Entries taken from a collection
========

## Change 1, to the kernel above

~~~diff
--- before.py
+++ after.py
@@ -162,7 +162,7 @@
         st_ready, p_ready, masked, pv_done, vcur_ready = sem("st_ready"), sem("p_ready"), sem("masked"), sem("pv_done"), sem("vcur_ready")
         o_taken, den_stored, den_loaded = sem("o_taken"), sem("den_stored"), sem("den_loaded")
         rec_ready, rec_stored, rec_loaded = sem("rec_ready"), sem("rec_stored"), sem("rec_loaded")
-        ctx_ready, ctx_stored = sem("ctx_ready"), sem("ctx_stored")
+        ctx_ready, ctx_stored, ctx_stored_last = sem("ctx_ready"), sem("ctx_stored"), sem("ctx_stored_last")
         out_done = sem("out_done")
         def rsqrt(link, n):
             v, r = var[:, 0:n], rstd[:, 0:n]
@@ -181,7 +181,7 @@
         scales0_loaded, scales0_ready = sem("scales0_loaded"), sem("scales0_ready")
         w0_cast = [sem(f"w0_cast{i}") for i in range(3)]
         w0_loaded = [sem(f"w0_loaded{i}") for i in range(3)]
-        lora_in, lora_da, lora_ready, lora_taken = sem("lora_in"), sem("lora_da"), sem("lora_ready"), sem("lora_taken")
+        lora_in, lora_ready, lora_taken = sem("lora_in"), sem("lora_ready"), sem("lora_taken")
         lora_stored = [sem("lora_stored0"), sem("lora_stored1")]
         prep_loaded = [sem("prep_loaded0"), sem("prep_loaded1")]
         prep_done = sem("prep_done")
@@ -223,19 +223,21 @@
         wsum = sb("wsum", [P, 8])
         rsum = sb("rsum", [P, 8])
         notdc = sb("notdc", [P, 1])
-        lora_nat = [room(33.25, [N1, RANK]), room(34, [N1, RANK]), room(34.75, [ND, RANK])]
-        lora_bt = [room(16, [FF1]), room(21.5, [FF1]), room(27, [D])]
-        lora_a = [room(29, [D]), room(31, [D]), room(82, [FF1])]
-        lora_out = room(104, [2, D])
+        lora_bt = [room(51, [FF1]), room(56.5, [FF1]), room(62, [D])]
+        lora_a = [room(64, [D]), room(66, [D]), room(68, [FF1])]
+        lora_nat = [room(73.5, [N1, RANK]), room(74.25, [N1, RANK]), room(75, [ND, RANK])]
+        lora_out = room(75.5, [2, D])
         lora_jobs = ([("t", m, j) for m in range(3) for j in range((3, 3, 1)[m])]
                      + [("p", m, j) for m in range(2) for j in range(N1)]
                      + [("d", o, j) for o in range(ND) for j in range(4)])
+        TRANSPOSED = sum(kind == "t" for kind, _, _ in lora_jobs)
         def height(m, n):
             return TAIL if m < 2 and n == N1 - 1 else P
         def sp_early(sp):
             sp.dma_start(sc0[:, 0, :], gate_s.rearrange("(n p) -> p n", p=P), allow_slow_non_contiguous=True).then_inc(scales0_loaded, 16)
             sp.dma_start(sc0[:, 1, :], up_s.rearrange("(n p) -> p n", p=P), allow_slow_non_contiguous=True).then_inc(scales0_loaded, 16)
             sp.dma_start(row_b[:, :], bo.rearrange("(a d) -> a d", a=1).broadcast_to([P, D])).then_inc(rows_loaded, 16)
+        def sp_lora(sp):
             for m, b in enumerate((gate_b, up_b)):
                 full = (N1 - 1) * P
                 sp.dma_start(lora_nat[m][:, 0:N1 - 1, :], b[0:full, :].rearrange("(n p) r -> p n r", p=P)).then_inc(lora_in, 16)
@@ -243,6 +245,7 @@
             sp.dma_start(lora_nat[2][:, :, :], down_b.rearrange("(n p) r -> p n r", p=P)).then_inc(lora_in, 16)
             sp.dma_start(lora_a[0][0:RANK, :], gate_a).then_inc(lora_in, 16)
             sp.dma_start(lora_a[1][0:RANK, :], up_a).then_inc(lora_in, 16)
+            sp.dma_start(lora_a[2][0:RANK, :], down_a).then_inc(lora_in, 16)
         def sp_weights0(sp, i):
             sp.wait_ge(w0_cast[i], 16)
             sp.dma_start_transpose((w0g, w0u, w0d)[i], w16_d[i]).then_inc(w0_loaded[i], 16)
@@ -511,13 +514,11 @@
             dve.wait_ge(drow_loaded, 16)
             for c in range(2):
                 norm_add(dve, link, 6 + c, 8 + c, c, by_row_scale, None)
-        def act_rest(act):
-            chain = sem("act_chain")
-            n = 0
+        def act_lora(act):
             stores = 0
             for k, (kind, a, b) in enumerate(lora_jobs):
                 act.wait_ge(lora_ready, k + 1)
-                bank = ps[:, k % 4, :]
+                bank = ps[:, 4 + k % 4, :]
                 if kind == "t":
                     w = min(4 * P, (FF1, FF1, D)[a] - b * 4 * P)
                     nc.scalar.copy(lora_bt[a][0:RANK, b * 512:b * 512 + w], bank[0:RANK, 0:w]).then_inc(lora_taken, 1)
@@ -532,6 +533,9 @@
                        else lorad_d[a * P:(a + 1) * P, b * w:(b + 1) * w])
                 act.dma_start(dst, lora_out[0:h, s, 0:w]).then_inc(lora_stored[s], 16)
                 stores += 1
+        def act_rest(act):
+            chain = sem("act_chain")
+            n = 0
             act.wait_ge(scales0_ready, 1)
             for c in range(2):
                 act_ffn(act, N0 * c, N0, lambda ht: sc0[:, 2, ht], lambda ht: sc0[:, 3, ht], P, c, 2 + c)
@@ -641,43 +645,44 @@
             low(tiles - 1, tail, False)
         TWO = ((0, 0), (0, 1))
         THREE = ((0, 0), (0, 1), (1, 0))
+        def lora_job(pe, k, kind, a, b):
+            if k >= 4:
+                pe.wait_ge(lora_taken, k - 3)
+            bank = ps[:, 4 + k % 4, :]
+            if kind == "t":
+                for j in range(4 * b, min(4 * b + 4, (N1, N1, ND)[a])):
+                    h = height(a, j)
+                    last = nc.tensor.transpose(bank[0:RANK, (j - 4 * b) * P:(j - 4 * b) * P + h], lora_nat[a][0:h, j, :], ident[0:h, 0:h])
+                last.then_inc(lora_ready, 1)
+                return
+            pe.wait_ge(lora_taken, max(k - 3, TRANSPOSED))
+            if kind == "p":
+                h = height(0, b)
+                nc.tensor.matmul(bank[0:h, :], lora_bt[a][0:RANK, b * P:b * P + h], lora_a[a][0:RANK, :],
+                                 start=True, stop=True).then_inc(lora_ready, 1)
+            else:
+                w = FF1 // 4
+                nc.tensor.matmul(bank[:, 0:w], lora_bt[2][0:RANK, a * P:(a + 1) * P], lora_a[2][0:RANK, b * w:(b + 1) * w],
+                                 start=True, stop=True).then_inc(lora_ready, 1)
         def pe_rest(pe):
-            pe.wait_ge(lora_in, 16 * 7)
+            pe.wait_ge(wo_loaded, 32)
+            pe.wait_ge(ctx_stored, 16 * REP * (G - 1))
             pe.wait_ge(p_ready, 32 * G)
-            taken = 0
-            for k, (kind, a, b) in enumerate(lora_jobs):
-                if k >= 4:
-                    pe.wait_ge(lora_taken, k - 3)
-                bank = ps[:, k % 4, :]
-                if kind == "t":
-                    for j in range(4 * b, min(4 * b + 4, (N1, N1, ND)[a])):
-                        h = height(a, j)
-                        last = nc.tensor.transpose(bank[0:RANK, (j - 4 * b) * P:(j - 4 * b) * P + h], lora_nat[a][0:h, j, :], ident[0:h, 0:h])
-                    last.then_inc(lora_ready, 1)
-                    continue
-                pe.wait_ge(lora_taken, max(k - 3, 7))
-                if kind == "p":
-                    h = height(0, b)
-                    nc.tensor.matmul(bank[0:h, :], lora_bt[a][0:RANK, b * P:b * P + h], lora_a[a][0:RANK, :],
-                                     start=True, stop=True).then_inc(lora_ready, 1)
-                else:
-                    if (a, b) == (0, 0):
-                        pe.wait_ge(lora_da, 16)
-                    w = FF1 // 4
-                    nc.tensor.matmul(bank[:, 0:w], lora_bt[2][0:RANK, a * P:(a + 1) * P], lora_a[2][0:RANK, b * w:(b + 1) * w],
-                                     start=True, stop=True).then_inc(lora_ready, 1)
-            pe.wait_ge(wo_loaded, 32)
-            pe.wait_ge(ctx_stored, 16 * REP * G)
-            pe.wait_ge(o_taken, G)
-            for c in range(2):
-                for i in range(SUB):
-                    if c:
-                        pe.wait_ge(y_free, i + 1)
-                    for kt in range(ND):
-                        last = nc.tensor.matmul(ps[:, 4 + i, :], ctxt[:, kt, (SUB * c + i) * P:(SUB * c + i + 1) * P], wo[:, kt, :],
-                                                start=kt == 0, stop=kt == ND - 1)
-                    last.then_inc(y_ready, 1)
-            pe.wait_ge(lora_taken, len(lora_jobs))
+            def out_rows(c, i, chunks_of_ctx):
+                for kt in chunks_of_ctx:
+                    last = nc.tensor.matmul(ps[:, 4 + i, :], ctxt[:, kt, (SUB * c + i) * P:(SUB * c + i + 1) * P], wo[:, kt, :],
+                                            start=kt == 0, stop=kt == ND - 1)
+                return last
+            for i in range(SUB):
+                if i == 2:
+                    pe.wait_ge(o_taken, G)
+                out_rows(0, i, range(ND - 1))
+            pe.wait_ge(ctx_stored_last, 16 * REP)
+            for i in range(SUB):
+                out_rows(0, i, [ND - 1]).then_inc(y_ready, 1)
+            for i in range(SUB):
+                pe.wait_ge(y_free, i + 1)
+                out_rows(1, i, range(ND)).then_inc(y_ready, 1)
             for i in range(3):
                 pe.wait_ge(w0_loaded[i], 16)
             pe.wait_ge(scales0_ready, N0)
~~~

========

◆ **Task instructions**: Pull out each line of the entries that contains "return".

◆ **Solution**:
             return TAIL if m < 2 and n == N1 - 1 else P
+                return
+                return last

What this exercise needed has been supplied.